Table 3 Logistic regression feature coefficients and random forest feature importances for the running injury data

Feature importance values from LIME for the four assessed observations can be seen in Table 4. With random forest, the four most important LIME features of the ten correctly classified (healthy/injured from five folds) observations were also recognized by the method. For the ten misclassified, all but one also had their four most important LIME features among those detected by random forest. So with this data, the locally and globally most important features seem to be similar. On average out of the top 22 LIME features, 16 were detected with random forest as well.

Again, as logistic regression detected most of the features (61/85), the most important LIME features were detected by the regression method as well. On average out of the top 61 LIME features, 42 were detected with logistic regression as well.

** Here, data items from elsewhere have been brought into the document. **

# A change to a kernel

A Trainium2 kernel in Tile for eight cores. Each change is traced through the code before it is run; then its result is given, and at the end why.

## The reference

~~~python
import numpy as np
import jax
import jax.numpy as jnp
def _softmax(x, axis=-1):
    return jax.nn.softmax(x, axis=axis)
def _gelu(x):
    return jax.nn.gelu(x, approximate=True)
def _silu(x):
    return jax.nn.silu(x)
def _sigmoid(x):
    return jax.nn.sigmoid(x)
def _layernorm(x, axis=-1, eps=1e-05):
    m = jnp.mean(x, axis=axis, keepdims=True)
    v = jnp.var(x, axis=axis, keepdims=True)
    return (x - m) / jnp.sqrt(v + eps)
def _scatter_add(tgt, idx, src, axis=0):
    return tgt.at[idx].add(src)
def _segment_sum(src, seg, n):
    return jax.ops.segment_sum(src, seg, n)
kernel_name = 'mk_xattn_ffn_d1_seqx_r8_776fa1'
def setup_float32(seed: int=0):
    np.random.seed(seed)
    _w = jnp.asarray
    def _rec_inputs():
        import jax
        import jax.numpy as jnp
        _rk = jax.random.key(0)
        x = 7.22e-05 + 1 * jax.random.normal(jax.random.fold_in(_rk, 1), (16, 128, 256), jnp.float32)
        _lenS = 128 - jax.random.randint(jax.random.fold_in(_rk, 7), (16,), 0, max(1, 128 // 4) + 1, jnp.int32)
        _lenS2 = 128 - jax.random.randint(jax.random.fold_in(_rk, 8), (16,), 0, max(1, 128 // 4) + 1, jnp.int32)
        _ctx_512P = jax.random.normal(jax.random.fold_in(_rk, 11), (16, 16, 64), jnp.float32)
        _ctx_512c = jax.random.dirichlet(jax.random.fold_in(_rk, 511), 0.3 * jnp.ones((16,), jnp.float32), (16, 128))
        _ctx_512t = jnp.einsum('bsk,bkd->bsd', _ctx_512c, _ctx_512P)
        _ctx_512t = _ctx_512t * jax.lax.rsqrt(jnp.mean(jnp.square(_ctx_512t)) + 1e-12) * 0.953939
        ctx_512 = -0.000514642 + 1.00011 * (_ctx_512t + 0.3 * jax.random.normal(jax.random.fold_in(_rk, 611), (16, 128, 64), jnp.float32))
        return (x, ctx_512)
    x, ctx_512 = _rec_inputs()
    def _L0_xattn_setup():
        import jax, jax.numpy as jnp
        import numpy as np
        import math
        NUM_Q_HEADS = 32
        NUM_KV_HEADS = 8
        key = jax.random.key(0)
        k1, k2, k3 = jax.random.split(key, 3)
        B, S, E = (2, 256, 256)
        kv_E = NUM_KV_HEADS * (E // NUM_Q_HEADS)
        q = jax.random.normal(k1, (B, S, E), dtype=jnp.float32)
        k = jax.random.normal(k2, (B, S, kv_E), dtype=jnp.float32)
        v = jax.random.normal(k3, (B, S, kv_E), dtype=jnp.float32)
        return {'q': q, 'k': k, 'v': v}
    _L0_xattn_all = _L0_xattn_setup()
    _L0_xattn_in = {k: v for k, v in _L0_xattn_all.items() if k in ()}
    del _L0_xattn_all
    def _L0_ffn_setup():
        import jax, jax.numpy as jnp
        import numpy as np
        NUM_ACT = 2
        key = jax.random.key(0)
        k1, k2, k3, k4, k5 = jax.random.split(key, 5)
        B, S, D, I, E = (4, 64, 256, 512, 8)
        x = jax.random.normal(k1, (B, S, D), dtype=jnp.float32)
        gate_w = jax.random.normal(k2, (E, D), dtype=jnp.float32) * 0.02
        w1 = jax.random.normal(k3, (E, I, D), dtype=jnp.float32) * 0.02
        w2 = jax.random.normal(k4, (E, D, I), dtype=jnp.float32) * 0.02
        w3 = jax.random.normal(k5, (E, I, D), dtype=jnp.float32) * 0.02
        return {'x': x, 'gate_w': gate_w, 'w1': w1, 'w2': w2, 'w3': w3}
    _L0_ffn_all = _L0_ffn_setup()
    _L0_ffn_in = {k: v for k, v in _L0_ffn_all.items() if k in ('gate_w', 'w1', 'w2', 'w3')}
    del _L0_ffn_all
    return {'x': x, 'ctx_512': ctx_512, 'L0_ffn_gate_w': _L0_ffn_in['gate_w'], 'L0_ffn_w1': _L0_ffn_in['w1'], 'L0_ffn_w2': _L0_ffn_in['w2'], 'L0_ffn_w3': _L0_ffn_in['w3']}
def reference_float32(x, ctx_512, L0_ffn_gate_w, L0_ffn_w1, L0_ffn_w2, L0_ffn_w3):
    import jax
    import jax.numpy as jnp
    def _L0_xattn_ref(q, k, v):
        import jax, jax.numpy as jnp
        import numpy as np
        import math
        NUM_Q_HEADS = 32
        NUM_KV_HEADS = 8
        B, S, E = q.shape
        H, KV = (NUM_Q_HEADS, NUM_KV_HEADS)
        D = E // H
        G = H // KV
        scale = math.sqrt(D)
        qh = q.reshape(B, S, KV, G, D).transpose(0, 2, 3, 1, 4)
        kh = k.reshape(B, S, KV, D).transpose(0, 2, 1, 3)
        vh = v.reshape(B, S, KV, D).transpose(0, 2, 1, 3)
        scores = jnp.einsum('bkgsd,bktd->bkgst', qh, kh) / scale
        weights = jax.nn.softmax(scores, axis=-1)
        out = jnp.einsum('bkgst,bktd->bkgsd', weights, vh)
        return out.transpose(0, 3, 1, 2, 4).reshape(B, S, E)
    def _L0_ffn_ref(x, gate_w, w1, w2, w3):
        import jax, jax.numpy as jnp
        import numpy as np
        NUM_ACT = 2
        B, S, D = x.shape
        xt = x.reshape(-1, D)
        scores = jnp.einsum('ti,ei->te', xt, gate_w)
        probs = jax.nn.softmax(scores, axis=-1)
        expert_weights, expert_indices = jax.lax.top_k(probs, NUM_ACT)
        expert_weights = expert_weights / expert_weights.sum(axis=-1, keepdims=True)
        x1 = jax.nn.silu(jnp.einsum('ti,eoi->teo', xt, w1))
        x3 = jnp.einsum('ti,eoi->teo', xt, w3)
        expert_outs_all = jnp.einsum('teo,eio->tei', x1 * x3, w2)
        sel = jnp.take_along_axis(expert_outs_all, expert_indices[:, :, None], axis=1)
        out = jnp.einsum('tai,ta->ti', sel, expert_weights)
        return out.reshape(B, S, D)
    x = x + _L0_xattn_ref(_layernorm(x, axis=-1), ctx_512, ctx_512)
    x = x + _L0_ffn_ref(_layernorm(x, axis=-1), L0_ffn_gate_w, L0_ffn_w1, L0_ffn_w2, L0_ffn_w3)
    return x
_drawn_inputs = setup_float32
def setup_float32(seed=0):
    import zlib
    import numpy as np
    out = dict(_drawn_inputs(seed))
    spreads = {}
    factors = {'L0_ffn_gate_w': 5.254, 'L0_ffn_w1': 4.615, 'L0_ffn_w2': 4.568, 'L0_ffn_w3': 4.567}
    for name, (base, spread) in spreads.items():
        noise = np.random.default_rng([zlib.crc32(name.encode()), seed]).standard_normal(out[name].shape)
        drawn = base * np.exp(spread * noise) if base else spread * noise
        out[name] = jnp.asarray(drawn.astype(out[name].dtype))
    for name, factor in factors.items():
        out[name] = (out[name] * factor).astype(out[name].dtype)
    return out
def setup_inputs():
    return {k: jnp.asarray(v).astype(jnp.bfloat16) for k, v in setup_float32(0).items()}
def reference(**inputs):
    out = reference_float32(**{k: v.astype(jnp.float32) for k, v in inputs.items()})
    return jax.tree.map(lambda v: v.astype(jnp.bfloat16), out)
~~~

Table 4 LIME values, four people from first fold in separate cells and nine most important features from logistic regression and random forest on rows in each cell

6 Discussion

The purpose of this paper was to compare explanation measures for linear and non-linear classification models in the medical field. Similarly to previous studies, we also found that the non-linear method (random forest) outperformed the linear method (L1 penalized logistic regression). However, despite the general notion that linear models provide better interpretability, we also found that the non-linear method offered a better explainability as it selected fewer features in the analyzed cases.

The logistic regression feature importances were harder to interpret. More penalization would result less features in the model but then the performance might decrease even more. Moreover, if there are highly correlated features logistic regression might just arbitrary choose one of those [5]. Another point to consider when comparing the techniques is that feature coefficients in logistic regression are calculated with all features as input in the model, while random forest calculates the importance values separately for each feature.

To answer our first research question: The feature importance measures selected different features but overall, radius, perimeter, area, and concave points 3 and 1 as well as concavity 1 were the features selected by both for breast cancer data while for the running injury data, most important features included knee and hip/pelvis features as well as age, running level and some functional features. A previous study found 14 important features in the breast cancer data with a genetic algorithm [1], out of which only three were among the nine most important in this study. This shows that different features are detected with different methods. In addition, the features are highly correlated and the classification task very simple in the breast cancer data, so high accuracy can be achieved using different sets of features.

This also answers the first part of our second research question. The most important features indeed differed depending on the used technique. Concerning the second part of our second question, our experiments seem to provide better results for random forest. However, we believe that a triangulated approach [31] of several techniques would enhance trust the most. As already emphasized by Gifi [16] if different techniques lead to the same conclusion, it is more likely that these reflect genuine aspects of the data.

With regard to our last question we think that in the medical domain, those cases that were classified wrong as benign/healthy (false negatives) are of most interest and should be accompanied with local explanations. False positives are also interesting, but a little less critical than false negatives. The most important features for misclassified cases are of interest as they are misleading.

Naturally, the results are limited to the used data and techniques. In future work, we intend to repeat the presented analysis scheme in a larger scale. More specifically, we are interested in comparing the techniques utilized here to such as neural networks. Using more complex non-linear models can lead to better performance with large real world data sets while LIME can provide interpretability for the results.